Data Analysis with Python

Topics: introduction, data analysis, statistics, modules

Welcome to the exciting world of data analysis!

This section will help you move beyond basic Python programming and show you how to turn health and clinical data into meaningful insights that can inform patient care, research, and medical education.

You’ll learn to use powerful Python libraries such as:

  • pandas — for cleaning and analyzing patient datasets
  • matplotlib and seaborn — for creating clear, evidence-based visualizations
  • scipy — for performing statistical tests and clinical comparisons

By the end of this section, you’ll be able to:

  • Load and explore datasets from sources such as hospital records or surveys
  • Clean and transform messy data (e.g., missing values in lab tests)
  • Visualize patterns such as blood pressure trends or lab result distributions
  • Perform basic statistical analyses to support clinical and research conclusions

Introduction to Data Analysis Libraries

Essential libraries

Before diving into analysis, let’s explore the core Python libraries that make data analysis possible — and how they apply to the medical field.
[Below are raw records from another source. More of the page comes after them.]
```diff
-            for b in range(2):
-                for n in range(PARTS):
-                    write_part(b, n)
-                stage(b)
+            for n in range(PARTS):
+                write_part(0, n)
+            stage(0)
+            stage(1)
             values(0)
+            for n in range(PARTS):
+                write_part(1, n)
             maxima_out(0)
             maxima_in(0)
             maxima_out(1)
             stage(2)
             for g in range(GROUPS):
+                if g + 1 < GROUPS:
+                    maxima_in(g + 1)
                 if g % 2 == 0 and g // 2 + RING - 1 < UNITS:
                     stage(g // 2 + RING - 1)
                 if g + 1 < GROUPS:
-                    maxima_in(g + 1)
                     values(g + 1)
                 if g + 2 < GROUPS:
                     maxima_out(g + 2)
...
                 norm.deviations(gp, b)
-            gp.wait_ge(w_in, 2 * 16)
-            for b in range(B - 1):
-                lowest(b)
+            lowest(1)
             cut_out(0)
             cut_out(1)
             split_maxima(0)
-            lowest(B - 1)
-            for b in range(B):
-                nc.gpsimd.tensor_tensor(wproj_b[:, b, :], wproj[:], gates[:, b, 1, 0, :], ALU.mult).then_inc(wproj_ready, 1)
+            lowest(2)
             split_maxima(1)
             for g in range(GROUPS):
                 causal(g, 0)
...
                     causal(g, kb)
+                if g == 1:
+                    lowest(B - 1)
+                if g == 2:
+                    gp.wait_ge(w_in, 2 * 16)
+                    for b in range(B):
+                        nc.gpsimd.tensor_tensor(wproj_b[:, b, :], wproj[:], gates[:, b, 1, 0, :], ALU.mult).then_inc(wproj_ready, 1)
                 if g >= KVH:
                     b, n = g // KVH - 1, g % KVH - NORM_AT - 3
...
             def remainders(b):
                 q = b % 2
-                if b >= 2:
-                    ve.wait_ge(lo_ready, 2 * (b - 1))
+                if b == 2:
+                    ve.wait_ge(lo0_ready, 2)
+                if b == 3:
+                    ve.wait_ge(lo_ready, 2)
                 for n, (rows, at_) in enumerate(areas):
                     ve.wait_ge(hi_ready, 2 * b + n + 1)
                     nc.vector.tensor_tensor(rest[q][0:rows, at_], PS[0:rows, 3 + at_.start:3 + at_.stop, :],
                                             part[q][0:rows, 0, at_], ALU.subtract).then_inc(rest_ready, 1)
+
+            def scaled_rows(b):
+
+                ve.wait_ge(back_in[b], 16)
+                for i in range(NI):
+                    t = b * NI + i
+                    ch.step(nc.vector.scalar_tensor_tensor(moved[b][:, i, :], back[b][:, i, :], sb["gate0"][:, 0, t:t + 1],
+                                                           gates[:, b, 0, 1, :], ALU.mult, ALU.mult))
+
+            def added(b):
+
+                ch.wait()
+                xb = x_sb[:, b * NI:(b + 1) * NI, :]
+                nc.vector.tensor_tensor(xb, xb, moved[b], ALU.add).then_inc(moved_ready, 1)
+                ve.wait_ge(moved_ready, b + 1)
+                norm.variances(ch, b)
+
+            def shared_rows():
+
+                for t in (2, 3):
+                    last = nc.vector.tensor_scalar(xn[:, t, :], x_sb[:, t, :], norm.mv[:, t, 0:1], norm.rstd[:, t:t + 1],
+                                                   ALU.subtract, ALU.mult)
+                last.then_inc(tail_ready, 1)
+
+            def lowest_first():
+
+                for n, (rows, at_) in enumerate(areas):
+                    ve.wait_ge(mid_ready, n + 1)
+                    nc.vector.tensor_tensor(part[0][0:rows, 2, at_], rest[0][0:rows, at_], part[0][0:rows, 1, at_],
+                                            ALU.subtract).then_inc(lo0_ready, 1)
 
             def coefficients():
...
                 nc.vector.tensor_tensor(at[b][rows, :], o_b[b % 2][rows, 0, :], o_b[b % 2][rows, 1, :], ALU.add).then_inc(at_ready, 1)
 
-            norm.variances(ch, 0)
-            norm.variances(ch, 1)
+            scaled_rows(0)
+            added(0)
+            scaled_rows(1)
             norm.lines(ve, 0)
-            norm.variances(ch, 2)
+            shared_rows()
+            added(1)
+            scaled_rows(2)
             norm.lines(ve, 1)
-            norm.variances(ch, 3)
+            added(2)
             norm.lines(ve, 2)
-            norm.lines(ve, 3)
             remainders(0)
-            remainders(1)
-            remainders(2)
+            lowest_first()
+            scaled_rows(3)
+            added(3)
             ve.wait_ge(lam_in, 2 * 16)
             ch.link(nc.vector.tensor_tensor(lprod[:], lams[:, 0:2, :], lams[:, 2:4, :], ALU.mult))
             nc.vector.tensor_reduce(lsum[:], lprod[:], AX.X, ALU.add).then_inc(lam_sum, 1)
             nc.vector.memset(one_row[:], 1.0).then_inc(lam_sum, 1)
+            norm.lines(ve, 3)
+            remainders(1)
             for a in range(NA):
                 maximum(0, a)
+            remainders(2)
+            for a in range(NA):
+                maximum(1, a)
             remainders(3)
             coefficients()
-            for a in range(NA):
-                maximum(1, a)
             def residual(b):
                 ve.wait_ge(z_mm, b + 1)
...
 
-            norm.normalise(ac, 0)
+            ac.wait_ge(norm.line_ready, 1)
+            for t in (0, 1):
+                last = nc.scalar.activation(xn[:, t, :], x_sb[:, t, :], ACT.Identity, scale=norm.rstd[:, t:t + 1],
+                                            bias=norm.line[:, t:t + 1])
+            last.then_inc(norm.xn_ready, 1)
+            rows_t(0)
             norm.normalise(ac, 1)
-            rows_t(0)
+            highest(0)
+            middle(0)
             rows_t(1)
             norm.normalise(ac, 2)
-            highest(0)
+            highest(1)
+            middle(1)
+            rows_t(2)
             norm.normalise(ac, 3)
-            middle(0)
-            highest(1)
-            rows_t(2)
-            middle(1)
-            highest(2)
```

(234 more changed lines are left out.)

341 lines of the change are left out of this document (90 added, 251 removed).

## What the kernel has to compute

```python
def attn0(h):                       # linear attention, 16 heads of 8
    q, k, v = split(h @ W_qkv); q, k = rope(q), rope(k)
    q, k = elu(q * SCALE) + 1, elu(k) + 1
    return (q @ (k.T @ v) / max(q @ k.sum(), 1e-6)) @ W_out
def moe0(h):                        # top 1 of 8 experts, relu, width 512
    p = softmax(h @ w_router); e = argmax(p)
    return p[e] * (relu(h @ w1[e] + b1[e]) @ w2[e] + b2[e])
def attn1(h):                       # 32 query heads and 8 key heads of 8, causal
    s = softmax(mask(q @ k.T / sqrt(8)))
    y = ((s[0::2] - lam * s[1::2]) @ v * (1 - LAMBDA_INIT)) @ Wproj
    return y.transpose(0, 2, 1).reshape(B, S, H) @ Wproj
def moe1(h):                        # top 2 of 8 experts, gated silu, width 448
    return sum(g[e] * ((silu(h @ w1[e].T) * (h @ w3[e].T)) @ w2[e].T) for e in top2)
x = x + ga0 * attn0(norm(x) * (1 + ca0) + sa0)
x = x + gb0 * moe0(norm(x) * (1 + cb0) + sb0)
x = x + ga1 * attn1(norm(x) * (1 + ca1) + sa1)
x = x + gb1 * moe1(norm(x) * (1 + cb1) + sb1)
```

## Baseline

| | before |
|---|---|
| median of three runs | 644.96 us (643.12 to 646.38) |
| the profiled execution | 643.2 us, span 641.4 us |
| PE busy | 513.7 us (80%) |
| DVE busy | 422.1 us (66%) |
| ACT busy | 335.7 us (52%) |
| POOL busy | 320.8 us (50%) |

import pandas as pd              # Data manipulation and analysis
import numpy as np               # Numerical computing
import matplotlib.pyplot as plt  # Basic plotting
import seaborn as sns            # Statistical data visualization
from scipy import stats          # Statistical functions
1. pandas — For Data Manipulation

What it does: Handles tabular data (like Excel sheets or patient records).

You can filter, summarize, and transform data easily.

import pandas as pd

# Example patient dataset
data = {'Name': ['Ana', 'Luis', 'Maria'],
        'Age': [34, 45, 29],
        'Blood_Pressure': [120, 135, 110]}
df = pd.DataFrame(data)

# View average blood pressure
print("Average BP:", df['Blood_Pressure'].mean())

💡Use case: Compute the average blood pressure of patients in a study.

2. numpy — For Numerical Calculations

What it does: Performs fast mathematical operations on arrays and matrices.

import numpy as np

# Systolic blood pressure readings
bp = np.array([120, 130, 110, 125, 140])

# Compute mean and standard deviation
print("Mean BP:", np.mean(bp))
print("SD BP:", np.std(bp))

💡Use case: Analyze variability in blood pressure readings from a clinical trial.

3. matplotlib — For Basic Visualization

What it does: Creates simple plots and charts.

import matplotlib.pyplot as plt

ages = [23, 45, 34, 50, 29]
plt.hist(ages, bins=5)
plt.title("Age Distribution of Study Participants")
plt.xlabel("Age")
plt.ylabel("Count")
plt.show()

💡 Use case: Visualize the age distribution of your study participants.

4. seaborn — For Statistical Data Visualization

What it does: Makes elegant and easy statistical plots.

import seaborn as sns
import pandas as pd

df = pd.DataFrame({
    'Gender': ['Male', 'Female', 'Female', 'Male'],
    'Cholesterol': [190, 170, 210, 200]
})

sns.boxplot(x='Gender', y='Cholesterol', data=df)
plt.title("Cholesterol Levels by Gender")
plt.show()

💡 Use case: Compare cholesterol levels across genders or groups.

5. scipy — For Statistical Analysis

What it does: Performs statistical tests, correlations, and probability functions.

from scipy import stats

# Two groups of fasting blood sugar values
group_A = [95, 100, 110, 120, 130]
group_B = [90, 92, 88, 85, 93]

t_stat, p_value = stats.ttest_ind(group_A, group_B)
print("t-statistic:", t_stat)
print("p-value:", p_value)

💡 Use case: Compare two treatment groups’ fasting blood sugar levels.